У него щекастая ряшка, глаза навыкате, редеющие волосы мышиного цвета, и мне тошно смотреть, как он промаргивается, и щурится, и пытается прикрыть глаза от яростного солнца, ослепляющего по сравнению с тусклым миром, видимым сквозь бронестеклянное забрало.
Такое банальное лицо. Просто позор.
Не отвести глаз.
Унизительный восторг держит меня в тисках. Все равно что впервые увидеть отца голым —
Словно патриарх бросил «Сезам!» — и на месте Супермена очутился бухгалтер средних лет.
Весь батальон следует его примеру — и теперь, когда шлемы сняты и они стоят перед нами, открыв лица, они уже не социальные полицейские. Просто толпа людей в доспехах и с автоматами.
Так что патриарх заводит начало «Царя царей», и солдаты вступают хором, а бригадир на кафедре решает прилечь и подремать немного. И социки на площади зевают, откладывают автоматы, сворачиваются клубочками на брусчатке и засыпают.
Происходит это потому, что адепты Тавматургического корпуса при всем своем мастерстве не могут видеть Оболочки Тоа-Сителла. Не могут, потому что двое перворожденных магов — имеющих фору в несколько столетий опыта на пару — построили фантазм, представляющий Оболочку патриарха абсолютно, стопроцентно нормальной. На самом деле это не так.
Энергию фантазму дает крошечный кусочек грифоньего камня: этот способ применила когда-то Кайрендал, чтобы завлечь подданных Канта на стадион Победы. Это значит, что фантазм не только не тревожит потоков Силы, но и сохранится, если адептам придет в голову накрыть патриарха серебряной сеткой или обследовать при помощи собственных грифоньих камней в магоустойчивой комнате — мы предполагали, что ребята из корпуса, по натуре своей подозрительные и неприятные, могут на это пойти, — потому что упомянутый камень скрыт на теле патриарха.
Относительно того, куда спрятать камень, разгорелась некоторая дискуссия. Мое предложение отвергли на том основании, что патриарха может пробрать понос и тогда весь план провалится.
Поэтому Тоа-Сителл его проглотил.
Проглотил, потому что тот же камень дает силу еще одной разновидности чар, заставляющей патриарха, грубо говоря, делать все что угодно — даже глотать грифоньи камни, даже принять Народ в качестве полноправных подданных Анханы, даже заставить батальон социальных полицейских снять магозащитные шлемы, чтобы сотня с гаком перворожденных могла вставить им дозу магического барбитурата — для того, чтобы ублажить своего нового лучшего друга.
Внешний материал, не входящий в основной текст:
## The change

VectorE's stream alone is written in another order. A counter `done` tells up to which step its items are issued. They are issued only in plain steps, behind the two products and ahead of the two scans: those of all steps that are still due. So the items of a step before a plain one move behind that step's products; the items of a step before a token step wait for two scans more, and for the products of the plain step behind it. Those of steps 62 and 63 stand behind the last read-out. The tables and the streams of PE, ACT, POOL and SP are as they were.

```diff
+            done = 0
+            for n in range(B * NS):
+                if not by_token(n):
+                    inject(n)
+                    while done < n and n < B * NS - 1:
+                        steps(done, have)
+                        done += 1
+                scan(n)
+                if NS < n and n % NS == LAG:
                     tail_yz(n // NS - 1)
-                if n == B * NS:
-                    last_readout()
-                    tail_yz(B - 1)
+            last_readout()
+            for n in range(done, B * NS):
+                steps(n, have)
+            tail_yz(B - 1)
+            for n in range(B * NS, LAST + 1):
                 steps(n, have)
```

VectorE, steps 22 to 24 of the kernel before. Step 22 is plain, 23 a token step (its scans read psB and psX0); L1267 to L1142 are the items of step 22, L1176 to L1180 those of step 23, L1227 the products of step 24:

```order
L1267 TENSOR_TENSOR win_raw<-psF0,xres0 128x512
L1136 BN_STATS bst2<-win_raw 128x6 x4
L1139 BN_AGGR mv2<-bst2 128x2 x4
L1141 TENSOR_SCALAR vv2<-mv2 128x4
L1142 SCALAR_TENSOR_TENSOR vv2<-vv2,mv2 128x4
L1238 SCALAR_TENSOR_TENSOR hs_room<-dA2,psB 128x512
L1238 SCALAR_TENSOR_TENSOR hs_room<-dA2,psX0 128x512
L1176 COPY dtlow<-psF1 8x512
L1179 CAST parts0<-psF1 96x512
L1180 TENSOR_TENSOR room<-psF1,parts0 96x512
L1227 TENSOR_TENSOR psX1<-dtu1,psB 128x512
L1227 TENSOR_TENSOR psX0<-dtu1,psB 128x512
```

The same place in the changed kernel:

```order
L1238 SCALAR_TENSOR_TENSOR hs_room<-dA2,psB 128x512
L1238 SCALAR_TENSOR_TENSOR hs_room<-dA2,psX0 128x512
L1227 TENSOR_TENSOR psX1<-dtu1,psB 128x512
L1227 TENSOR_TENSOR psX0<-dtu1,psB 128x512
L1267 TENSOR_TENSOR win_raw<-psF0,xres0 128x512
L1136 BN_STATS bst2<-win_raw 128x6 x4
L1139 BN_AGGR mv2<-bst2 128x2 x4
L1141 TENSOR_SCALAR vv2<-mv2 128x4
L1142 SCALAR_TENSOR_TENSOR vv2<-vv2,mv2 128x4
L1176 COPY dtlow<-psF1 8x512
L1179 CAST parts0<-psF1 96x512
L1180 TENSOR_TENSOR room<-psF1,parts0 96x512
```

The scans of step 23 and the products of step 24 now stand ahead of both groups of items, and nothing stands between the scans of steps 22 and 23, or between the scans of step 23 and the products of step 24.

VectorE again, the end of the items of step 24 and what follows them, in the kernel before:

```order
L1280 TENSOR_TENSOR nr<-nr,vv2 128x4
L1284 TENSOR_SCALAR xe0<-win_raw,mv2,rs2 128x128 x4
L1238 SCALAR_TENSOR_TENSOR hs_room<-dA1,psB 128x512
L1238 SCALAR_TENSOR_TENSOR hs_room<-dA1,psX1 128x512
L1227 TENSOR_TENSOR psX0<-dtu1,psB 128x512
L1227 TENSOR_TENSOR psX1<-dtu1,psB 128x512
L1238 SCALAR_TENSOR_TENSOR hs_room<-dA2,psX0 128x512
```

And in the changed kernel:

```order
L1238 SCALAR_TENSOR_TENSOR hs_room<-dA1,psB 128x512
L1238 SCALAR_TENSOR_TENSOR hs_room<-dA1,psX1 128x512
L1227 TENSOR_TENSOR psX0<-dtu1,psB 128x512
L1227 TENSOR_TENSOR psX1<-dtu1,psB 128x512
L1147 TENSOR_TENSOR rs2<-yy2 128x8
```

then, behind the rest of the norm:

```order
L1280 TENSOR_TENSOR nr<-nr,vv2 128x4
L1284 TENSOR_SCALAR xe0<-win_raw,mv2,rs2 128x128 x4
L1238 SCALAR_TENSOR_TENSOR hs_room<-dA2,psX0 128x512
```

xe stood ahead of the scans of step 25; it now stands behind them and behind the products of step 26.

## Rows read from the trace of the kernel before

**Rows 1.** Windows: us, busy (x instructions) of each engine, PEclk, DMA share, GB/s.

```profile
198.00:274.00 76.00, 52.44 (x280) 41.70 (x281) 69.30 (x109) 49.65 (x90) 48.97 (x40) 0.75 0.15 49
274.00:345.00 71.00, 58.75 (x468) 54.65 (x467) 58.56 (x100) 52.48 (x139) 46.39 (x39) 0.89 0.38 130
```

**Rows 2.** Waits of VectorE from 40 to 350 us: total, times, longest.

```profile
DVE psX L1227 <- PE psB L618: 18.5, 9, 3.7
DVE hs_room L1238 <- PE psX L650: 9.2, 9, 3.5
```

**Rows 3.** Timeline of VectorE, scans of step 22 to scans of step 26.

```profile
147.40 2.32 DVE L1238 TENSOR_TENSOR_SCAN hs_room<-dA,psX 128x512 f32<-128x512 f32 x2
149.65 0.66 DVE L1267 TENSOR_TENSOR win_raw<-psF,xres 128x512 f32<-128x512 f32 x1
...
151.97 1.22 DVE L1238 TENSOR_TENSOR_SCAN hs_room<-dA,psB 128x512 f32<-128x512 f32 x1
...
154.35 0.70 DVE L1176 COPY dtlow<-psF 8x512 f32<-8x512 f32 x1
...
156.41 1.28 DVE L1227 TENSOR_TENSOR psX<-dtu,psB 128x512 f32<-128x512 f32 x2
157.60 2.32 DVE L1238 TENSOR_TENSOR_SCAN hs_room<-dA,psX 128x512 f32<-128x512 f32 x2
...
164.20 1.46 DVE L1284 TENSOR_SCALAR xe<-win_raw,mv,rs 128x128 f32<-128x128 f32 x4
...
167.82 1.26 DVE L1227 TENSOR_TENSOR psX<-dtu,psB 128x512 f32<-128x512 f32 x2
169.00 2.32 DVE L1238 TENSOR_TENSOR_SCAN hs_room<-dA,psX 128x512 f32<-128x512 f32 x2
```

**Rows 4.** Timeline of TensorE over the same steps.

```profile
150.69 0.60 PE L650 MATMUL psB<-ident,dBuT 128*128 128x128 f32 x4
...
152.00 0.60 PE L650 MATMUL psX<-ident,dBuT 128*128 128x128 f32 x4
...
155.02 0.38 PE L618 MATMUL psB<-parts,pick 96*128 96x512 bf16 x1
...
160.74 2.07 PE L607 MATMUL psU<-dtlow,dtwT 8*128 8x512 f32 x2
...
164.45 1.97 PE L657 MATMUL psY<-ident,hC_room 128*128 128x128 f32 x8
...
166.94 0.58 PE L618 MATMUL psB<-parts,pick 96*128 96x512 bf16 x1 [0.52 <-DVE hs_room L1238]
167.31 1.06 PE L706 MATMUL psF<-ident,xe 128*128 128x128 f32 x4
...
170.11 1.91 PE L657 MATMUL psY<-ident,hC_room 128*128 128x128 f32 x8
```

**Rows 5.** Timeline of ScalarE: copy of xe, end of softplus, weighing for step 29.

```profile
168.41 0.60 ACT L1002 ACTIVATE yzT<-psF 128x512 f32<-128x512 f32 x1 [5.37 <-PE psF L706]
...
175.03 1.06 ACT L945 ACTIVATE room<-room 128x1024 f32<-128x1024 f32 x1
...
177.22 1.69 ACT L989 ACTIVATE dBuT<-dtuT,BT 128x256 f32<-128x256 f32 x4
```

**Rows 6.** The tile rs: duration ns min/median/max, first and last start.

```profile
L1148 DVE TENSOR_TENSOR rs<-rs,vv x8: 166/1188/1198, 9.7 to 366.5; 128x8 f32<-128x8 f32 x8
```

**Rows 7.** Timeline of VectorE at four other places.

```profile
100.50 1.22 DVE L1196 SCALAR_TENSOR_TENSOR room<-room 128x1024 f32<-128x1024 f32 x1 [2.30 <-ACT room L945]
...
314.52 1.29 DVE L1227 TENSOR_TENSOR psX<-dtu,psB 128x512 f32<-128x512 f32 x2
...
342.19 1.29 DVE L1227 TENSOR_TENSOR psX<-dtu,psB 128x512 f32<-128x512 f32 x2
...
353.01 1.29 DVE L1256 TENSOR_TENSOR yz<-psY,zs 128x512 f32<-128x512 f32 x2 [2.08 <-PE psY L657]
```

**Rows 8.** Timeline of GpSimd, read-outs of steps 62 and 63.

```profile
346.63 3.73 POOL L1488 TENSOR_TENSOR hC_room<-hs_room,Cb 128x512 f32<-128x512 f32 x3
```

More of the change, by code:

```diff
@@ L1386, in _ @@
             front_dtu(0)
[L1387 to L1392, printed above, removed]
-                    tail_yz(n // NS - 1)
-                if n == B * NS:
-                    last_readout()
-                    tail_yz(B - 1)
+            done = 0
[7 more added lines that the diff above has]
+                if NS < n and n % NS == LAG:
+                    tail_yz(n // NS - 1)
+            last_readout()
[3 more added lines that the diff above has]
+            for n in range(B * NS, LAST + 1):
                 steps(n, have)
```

Покуда вся армия Анханы тупо взирает на храпящих социков, Тоа-Сителл улыбается нам и незаметно машет Райте рукой.
Я толкаю соседа.
— Поздравляю, малыш. Ты только что захватил Империю.
— Я ничего не захватил, — произносит Райте. — Мы ничего не добились.
Голос его звучит обреченно и бесстрастно, так, что вопли патриарха — «Связать предателей-актири! Разоружить! По рукам и ногам!» — тонут в белом шуме; потрясенные имперские солдаты вяло повинуются новым приказам, а я слушаю, как гулким эхом раскатывается голос Райте у меня в черепе.
— Я бы не сказал, что ничего, малыш, мы взяли город… — Натужный оптимизм в моем голосе забивает глотку, и слова утекают в тишину.
— Ты думал, он не узнает? — спрашивает Райте. — Думал, мы в силах застать его врасплох?
— Мне это удалось.
— Нет, — говорит Райте.
На восходе рокочет гром и надвигается, переходя в звонкий гул.
— Он более не тот, кого ты победил, — молвит Райте, и голос его звучит в унисон нарастающему вою, от которого у меня сворачивается кровь в жилах. Мне знаком этот звук, и я никогда не думал, что он может расколоть воздух над Анханой.
Турболеты.
— Он более не человек.
Он поднимает глаза к солнцу, и я следую его примеру, и вой турболетов превращается в чудовищный рев.
Солнце плачет смертоносными титановыми слезами.
Глава двадцать четвертая
1
Делианн восседал на Эбеновом троне, держа на коленях холодный, покрытый засохшей кровью Косалл, и Палата правосудия звенела его болью.
Боль холодно искрилась в ослепительных лучах рассветного солнца, огненными копьями пробивших фонарь в потолке; и черное масло, что сочилось из гнойника на бедре, до кости прожигая плоть, шипело от боли. Гранитные черты Ма’элКотова идолища оцепенели в своем страдании, и песок на арене внизу жалил, словно его втирали в открытую рану. Самый воздух огрызался, и впивался, и глодал плоть, и каждый вздох был полон белым огнем.